Être vieux, cela veut dire accepter, accepter tout le temps, rappelle l'auteure. Accepter d'accompagner sur leur lit de mort son conjoint ou ses amis, quand ce n'est pas ses enfants ou même ses petits-enfants. C'est accepter d'entendre moins bien et de rater, parfois, les annonces de départ dans les aéroports. C'est se résigner, aussi, à marcher avec une canne. C'est accepter, dans une randonnée, de ne plus être celui qui galope devant. C'est accepter que des mots nous échappent. C'est accepter aussi, parfois, comme Peter qui a voulu travailler au-delà de 75 ans, d'être surqualifié pour les postes occupés.

Finalement, plus on avance dans la lecture, moins on a le goût de vieillir longtemps, surtout quand on lit le récit de Betty, âgée de 90 ans.

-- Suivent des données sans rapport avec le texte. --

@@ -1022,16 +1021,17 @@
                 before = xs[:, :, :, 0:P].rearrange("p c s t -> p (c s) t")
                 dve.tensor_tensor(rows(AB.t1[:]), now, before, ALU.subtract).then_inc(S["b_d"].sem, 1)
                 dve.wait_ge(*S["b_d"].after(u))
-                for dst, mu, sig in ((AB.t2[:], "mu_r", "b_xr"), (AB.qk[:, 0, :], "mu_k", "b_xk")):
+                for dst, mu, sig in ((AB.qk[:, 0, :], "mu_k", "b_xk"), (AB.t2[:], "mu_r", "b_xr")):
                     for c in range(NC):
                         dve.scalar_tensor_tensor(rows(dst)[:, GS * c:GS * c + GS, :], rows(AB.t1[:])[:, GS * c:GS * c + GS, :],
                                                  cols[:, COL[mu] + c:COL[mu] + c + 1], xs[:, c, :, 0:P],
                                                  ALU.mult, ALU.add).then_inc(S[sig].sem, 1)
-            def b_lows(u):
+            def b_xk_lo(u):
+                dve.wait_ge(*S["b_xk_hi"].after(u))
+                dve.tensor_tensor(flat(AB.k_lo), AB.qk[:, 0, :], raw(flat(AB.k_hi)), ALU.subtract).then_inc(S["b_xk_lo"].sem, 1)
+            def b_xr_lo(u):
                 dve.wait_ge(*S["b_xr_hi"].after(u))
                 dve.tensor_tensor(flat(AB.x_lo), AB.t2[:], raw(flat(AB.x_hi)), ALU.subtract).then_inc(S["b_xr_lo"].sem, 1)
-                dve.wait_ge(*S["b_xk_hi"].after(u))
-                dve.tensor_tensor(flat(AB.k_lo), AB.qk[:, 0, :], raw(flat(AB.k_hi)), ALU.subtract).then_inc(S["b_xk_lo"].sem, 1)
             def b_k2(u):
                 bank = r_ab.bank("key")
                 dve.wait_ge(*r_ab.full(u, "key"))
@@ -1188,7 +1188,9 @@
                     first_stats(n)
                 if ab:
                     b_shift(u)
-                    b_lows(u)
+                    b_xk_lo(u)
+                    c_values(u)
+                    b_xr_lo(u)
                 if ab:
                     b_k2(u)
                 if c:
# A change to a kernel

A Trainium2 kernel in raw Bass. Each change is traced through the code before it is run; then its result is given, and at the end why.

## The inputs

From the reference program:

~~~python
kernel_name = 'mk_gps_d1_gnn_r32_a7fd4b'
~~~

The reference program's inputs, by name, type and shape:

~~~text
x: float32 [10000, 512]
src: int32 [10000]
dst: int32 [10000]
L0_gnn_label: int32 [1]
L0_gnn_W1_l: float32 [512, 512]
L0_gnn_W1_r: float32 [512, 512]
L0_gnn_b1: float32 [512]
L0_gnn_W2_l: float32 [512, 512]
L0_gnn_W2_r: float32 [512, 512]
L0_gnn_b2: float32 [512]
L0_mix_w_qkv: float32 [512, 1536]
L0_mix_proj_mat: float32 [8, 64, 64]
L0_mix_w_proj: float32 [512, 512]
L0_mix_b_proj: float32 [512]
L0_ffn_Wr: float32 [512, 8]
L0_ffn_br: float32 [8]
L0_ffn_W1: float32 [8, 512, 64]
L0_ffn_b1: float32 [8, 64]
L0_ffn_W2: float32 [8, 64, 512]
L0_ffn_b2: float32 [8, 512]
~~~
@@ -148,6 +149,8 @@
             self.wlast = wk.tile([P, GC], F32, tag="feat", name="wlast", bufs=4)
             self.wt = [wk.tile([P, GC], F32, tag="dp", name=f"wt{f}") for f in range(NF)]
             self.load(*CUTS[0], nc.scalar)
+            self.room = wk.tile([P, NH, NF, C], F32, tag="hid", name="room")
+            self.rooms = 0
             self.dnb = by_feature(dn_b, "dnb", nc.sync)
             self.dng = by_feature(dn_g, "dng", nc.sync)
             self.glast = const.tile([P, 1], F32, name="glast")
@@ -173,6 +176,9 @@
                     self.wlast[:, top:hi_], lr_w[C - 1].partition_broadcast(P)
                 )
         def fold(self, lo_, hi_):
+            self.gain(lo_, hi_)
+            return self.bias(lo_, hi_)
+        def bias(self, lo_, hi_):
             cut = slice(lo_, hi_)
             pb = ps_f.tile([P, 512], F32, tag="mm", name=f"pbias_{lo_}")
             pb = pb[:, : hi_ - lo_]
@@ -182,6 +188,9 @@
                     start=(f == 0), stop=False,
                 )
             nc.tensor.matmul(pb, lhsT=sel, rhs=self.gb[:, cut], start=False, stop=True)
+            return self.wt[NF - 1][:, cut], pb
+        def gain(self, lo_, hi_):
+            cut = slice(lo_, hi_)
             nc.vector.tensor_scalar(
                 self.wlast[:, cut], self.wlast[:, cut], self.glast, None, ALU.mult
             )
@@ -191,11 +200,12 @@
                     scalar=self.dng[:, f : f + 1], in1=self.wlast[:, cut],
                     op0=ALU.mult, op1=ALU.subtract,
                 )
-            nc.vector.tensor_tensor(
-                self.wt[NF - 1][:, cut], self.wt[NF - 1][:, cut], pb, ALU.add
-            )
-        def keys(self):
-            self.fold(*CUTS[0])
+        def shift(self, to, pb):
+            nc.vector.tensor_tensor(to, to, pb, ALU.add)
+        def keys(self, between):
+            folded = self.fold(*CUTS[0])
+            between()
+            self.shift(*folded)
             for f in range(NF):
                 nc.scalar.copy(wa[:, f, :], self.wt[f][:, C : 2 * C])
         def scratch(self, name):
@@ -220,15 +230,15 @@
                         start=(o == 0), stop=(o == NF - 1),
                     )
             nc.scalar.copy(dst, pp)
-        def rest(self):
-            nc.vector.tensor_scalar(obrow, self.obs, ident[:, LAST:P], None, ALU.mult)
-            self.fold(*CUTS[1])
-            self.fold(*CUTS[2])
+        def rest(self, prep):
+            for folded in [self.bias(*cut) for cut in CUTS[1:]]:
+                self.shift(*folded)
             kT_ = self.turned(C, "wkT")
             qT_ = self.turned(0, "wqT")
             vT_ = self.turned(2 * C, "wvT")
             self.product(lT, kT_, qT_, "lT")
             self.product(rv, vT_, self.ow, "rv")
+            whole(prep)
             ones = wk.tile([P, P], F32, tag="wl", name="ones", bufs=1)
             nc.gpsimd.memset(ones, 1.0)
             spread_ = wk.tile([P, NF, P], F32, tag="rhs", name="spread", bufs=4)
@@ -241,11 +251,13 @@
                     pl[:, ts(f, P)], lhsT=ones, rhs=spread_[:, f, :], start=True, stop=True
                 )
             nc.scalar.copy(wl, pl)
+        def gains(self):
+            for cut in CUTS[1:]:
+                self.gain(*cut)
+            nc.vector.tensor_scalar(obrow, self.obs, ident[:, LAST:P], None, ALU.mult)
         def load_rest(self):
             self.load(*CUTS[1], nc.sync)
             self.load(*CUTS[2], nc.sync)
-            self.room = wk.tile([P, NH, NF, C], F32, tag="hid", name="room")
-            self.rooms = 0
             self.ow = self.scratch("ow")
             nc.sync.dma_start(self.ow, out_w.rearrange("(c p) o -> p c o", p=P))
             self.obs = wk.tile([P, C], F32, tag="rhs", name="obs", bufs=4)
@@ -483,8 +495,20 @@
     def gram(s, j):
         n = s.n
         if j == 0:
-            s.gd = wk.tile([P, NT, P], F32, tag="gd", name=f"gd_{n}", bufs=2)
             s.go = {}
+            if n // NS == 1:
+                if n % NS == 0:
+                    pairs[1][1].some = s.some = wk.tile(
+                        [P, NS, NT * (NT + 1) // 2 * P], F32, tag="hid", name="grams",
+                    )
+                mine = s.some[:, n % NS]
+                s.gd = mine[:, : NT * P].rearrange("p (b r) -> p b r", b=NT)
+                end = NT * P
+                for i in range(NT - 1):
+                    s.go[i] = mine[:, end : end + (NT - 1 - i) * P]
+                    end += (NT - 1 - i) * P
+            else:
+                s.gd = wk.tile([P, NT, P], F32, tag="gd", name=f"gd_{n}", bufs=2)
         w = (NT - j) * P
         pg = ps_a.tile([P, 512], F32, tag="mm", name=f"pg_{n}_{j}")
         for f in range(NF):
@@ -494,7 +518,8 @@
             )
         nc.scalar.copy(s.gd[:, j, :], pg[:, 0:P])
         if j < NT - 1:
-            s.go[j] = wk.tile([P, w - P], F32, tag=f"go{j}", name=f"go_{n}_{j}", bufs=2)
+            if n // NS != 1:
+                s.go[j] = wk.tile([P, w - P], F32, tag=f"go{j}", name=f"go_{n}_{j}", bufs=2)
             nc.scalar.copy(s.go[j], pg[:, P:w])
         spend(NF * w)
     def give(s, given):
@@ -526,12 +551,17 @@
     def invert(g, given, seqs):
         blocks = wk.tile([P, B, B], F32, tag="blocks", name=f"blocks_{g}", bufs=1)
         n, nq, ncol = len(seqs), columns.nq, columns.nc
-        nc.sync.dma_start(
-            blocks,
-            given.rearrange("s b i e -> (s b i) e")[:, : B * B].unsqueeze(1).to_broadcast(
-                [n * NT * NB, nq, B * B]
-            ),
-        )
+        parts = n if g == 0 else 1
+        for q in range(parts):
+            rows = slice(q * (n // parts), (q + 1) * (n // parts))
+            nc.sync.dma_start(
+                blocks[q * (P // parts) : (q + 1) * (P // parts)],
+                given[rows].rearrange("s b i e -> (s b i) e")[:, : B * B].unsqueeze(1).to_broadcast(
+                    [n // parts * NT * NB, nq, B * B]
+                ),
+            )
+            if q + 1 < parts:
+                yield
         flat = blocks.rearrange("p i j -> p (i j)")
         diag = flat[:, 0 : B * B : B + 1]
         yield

«J'ai eu une crise cardiaque à 78 ans. Il y a quelques années, j'ai cassé mon poignet et mon bassin. J'étais censée prendre une marchette, mais je n'ai rien voulu savoir et je me suis cassé la hanche. J'ai des vis dans les deux poignets et une côte en moins de chaque côté. Comme je fais des drôles de chutes - moi, je tombe toujours par en arrière -, je me suis écrasé des vertèbres. J'ai aussi dû me faire enlever une bosse et me faire opérer à la vessie.»

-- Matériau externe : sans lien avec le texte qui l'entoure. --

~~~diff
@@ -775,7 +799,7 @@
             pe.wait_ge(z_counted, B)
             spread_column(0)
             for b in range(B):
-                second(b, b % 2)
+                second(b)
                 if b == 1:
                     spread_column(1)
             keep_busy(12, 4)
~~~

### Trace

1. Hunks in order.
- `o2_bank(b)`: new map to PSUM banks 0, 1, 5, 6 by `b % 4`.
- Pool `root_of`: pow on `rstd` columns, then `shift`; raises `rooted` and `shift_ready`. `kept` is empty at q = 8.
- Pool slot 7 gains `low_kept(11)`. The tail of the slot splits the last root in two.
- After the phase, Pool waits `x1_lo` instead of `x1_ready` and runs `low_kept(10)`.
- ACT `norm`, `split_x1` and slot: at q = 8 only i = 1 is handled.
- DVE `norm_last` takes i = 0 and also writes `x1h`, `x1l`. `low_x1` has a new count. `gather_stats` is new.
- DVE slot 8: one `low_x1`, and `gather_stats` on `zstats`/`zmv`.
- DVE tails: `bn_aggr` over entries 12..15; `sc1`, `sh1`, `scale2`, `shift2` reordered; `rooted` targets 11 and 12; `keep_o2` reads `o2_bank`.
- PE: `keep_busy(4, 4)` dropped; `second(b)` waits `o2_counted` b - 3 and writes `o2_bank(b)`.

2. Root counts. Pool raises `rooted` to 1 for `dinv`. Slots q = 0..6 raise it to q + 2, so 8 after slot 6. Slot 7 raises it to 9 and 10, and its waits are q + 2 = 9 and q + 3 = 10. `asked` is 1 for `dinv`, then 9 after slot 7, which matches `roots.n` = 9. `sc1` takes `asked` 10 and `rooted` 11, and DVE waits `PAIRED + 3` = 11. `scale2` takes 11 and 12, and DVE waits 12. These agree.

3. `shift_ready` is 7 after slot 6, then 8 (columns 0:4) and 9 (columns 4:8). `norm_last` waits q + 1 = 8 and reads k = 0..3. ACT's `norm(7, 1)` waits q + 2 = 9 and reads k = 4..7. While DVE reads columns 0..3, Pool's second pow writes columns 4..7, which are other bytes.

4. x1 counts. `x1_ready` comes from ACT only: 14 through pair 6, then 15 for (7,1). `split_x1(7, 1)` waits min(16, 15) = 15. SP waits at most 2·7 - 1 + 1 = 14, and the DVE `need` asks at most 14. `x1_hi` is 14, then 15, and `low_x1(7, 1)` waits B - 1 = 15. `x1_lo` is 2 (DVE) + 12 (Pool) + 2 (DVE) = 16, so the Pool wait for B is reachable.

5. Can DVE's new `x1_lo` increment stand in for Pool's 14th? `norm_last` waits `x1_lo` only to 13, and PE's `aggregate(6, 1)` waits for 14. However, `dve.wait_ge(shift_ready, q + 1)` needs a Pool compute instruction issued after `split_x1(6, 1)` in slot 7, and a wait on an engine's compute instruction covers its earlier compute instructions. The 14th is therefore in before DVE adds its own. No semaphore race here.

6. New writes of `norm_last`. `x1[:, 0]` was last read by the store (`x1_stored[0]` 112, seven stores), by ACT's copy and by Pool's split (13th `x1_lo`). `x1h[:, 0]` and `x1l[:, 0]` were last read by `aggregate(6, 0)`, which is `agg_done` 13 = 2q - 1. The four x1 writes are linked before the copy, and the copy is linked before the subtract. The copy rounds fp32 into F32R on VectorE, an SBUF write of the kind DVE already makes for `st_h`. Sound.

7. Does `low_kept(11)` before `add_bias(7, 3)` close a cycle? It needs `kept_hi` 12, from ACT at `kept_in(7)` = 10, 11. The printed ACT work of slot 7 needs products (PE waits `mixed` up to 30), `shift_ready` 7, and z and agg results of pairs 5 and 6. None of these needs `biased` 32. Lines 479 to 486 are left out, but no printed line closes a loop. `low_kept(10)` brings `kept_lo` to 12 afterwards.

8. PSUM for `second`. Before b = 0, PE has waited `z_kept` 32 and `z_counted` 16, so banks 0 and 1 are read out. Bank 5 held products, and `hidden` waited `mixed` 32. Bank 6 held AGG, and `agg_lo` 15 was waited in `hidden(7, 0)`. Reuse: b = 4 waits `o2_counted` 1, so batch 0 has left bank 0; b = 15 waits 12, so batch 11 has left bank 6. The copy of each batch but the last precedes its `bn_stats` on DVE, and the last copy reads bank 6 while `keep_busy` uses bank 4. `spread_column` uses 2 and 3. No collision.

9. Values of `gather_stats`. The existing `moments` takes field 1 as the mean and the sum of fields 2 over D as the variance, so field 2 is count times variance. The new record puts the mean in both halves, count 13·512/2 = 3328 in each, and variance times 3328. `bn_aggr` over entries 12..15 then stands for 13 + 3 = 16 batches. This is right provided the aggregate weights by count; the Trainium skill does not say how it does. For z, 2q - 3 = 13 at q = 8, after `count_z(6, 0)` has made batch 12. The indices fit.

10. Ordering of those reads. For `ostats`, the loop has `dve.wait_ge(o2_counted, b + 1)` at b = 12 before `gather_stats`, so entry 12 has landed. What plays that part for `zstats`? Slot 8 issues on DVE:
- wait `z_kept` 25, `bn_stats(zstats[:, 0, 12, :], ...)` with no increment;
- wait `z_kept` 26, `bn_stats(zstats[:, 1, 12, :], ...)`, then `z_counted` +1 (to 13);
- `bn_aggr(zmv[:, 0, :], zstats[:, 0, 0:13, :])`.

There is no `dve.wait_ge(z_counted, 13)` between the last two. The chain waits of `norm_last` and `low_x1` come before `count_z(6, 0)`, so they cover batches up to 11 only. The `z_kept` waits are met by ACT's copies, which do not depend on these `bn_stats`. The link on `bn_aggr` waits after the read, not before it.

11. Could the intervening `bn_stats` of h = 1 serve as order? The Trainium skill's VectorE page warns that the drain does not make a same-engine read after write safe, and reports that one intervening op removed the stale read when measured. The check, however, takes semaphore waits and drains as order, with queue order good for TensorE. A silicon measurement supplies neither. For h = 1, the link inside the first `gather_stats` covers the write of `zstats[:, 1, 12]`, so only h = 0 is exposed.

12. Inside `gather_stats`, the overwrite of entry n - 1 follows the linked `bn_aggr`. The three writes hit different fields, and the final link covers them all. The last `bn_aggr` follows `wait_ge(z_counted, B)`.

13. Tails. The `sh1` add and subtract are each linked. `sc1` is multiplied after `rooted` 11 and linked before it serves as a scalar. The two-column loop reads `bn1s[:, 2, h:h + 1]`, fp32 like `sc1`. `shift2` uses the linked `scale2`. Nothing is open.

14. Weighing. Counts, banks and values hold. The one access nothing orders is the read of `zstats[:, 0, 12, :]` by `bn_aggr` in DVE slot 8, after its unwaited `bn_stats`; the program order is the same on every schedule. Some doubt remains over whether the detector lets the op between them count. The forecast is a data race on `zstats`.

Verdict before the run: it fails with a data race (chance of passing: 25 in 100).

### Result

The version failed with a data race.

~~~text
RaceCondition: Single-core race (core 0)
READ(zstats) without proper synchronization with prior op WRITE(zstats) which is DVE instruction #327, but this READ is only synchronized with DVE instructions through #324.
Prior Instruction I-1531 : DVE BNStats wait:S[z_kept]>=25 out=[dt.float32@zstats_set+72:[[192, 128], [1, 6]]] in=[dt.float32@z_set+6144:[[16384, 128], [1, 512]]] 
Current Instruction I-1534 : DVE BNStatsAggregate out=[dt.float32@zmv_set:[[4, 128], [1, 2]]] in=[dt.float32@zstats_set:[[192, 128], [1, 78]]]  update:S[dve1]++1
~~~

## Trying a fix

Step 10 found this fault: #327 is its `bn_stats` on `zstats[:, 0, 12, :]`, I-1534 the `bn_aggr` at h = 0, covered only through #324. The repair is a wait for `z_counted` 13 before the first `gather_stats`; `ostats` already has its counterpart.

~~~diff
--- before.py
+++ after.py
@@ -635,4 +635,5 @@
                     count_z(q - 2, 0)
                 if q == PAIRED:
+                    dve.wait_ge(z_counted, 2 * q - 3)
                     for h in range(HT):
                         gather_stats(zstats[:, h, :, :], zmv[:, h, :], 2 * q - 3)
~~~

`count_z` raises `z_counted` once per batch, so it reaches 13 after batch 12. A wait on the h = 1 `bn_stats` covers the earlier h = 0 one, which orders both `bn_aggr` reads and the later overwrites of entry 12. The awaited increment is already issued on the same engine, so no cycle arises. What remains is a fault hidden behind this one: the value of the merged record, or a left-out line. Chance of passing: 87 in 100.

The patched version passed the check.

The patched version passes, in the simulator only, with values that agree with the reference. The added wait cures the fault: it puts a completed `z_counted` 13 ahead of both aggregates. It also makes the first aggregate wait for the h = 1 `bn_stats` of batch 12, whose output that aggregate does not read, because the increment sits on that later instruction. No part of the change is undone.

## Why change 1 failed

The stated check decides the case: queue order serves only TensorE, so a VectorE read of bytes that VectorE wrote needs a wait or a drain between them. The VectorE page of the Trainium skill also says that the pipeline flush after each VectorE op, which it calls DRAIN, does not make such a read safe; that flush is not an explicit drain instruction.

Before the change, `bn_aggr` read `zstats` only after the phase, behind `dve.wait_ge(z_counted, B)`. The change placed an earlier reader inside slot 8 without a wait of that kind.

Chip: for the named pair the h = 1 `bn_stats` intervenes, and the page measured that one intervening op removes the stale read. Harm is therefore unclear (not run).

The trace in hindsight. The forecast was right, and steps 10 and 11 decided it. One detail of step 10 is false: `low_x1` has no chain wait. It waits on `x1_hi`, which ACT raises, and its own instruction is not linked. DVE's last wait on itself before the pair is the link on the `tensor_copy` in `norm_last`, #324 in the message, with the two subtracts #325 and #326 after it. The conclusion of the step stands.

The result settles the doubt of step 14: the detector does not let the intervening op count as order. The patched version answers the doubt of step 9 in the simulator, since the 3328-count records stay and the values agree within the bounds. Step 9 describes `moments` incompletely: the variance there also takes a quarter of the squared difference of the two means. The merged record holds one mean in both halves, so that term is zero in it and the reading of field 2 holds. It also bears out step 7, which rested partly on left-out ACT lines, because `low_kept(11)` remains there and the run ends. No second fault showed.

Accessoirement, Betty souffre d'ostéoporose et d'une tension artérielle élevée.

La grande question, en conclusion: mais comment fait-on, au juste, pour continuer de sourire, d'être charmante et avenante, bref, de ne pas être gâteuse, quand le coeur bat toujours, mais que tout le reste fout le camp?